The perfect camera setup for remote work

There are a million posts and videos on working from home and remote setups, and a ton of info out there on every piece of gear to get set up. Still, I’ve spent months surfing through a huge chunk of it trying to find a manageable setup for working remotely on a Mac. Even with so much out there it’s been hard to find what works best for me. Now? Every time I get on a Zoom call people immediately want to know about my setup.

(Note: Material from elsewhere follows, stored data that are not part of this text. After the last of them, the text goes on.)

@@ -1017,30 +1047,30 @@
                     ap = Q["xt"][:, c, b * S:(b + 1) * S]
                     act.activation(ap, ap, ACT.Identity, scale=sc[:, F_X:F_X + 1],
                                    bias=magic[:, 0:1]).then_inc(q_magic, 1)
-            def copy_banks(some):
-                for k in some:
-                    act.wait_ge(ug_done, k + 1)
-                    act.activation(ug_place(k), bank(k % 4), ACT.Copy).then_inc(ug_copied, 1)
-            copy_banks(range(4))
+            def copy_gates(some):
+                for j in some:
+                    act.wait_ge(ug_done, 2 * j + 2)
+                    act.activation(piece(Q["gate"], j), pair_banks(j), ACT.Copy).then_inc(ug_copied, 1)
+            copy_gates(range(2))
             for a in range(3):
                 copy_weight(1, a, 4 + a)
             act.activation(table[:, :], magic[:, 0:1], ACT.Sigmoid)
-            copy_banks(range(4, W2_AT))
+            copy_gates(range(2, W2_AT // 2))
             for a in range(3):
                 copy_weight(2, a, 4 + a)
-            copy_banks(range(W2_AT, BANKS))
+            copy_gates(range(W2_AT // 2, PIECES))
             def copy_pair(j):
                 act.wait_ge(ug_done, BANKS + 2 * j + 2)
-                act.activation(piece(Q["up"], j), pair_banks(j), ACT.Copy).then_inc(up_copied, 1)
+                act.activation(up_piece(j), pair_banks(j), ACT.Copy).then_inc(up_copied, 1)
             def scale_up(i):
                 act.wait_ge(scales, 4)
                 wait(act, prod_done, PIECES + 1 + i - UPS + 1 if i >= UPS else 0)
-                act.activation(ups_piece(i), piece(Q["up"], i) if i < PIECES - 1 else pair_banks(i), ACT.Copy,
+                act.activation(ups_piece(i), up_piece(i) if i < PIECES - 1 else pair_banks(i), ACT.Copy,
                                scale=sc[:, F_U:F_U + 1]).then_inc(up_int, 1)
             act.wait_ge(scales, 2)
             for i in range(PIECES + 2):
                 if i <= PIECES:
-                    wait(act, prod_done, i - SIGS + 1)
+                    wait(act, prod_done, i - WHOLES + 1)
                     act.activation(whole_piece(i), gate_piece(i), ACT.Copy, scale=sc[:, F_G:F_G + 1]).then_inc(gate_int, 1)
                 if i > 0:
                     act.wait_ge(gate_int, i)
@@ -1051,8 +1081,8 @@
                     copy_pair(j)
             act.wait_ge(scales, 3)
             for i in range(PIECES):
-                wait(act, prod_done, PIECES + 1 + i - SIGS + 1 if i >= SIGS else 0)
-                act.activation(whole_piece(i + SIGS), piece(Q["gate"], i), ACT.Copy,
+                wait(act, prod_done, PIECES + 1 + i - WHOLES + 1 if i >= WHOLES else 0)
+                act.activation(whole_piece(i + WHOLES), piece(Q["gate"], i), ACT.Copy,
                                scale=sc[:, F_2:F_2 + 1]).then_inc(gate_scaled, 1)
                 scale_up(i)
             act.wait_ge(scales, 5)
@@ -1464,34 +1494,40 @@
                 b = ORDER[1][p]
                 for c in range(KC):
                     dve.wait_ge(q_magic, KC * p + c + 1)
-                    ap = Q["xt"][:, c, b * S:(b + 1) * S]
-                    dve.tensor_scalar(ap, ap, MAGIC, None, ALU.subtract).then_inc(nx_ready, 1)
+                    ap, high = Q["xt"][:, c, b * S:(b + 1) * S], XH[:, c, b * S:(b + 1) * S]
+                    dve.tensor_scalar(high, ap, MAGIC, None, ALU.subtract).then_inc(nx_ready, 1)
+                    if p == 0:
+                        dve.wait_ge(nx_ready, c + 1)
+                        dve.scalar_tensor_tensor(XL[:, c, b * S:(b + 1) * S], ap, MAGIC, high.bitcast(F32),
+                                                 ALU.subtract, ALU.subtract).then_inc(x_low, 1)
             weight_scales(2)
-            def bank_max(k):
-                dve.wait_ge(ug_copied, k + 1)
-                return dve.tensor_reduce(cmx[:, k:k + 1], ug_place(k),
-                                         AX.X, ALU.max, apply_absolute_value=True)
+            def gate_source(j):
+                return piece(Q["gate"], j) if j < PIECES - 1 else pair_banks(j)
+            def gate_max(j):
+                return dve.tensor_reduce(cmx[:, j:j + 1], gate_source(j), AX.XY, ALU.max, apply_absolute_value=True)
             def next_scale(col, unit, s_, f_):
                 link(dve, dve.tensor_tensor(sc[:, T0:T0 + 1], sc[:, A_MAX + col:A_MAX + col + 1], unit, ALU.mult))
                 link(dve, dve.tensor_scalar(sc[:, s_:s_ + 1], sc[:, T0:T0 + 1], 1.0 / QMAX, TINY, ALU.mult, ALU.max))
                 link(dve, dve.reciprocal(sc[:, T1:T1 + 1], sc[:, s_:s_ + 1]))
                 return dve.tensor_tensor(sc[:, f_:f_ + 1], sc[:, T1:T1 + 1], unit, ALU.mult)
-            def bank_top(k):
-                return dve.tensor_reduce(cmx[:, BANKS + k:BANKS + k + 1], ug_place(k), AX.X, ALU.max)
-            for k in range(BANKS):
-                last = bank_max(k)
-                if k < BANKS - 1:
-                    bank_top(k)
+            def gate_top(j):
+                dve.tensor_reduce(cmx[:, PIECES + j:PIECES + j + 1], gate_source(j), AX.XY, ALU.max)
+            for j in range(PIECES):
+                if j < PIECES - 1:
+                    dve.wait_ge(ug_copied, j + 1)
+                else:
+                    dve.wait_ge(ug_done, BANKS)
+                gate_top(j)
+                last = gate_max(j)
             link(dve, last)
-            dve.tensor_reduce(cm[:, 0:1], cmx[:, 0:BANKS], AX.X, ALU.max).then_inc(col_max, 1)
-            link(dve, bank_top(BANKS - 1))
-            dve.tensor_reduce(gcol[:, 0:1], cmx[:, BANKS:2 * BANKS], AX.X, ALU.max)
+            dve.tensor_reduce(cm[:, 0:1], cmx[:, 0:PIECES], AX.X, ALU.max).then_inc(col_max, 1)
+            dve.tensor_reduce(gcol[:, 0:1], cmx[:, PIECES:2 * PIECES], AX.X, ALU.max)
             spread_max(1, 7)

Being fully remote means I get asked about my setup at a lot. Since I haven’t found this info all in one place, especially for Mac users, I thought I’d share it here for anyone who’s looking to get a great setup without having to do a ton of reasearch or dealing with lots of technical challenges. This setup is aimed at Mac users, but should also work for PC. I won’t be getting into technical specs and details, just the basics you need to get up and running quickly to do your work.

Photo by Safal karki on Unsplash

The Camera

The first thing you’ll need is a decent camera. Apple’s built in camera quality isn’t great (sorry Apple) and most webcams you can buy are only small step up. Most major camera brands offer something that can work with what I’m listing (you may even already own a camera you’d like to try out), but we’re going to focus on Sony cameras. Sony has been the most straight forward and easy to set up at reasonable-for-DSLR prices. I’m using the Sony a6100 which is on the lower end of what Sony offers while still looking amazing. It’s got everything you need without the higher price tag of some of Sony’s other options. I highly recommend starting with the a6100, but you can go up or down from there based on your budget and needs. If you already know you need to more professional video capabilities like color grading, you’ll want to go for the next version up, the a6400. The a5100 will work, but it has enough drawbacks (mostly due to age) compared with the other cameras that I’d only go for that if you absolutely must.

Lenses

I recommend most people start out with the 16–50mm kit lens. It’s a great lens and will let you figure out what focal length works best for your desk setup based on where you put your camera and how far you sit away from it. If you want a steller quality lens, most people have had good luck with the super popular Sigma 16. Before you upgrade, you’ll want to see what 24mm looks like on your kit lens once you are all set up before buying the Sigma. I know I said no technical details, but this is more of an FYI: There is some weird lens length conversion math due to the type of sensor that these types of cameras use — so the 16mm will end up looking more like 24mm on your a6100. Otherwise, you should be perfectly happy with the kit lens for a long long time. I’m using the Sony kit lens at the time of writing and it’s lovely. The only thing that can be inconvenient is when you turn off the camera, the lens goes back to default length, meaning you have to adjust the focal length every time you turn the camera back on. This is something you won’t have to deal with if you buy a fixed length lens at some point.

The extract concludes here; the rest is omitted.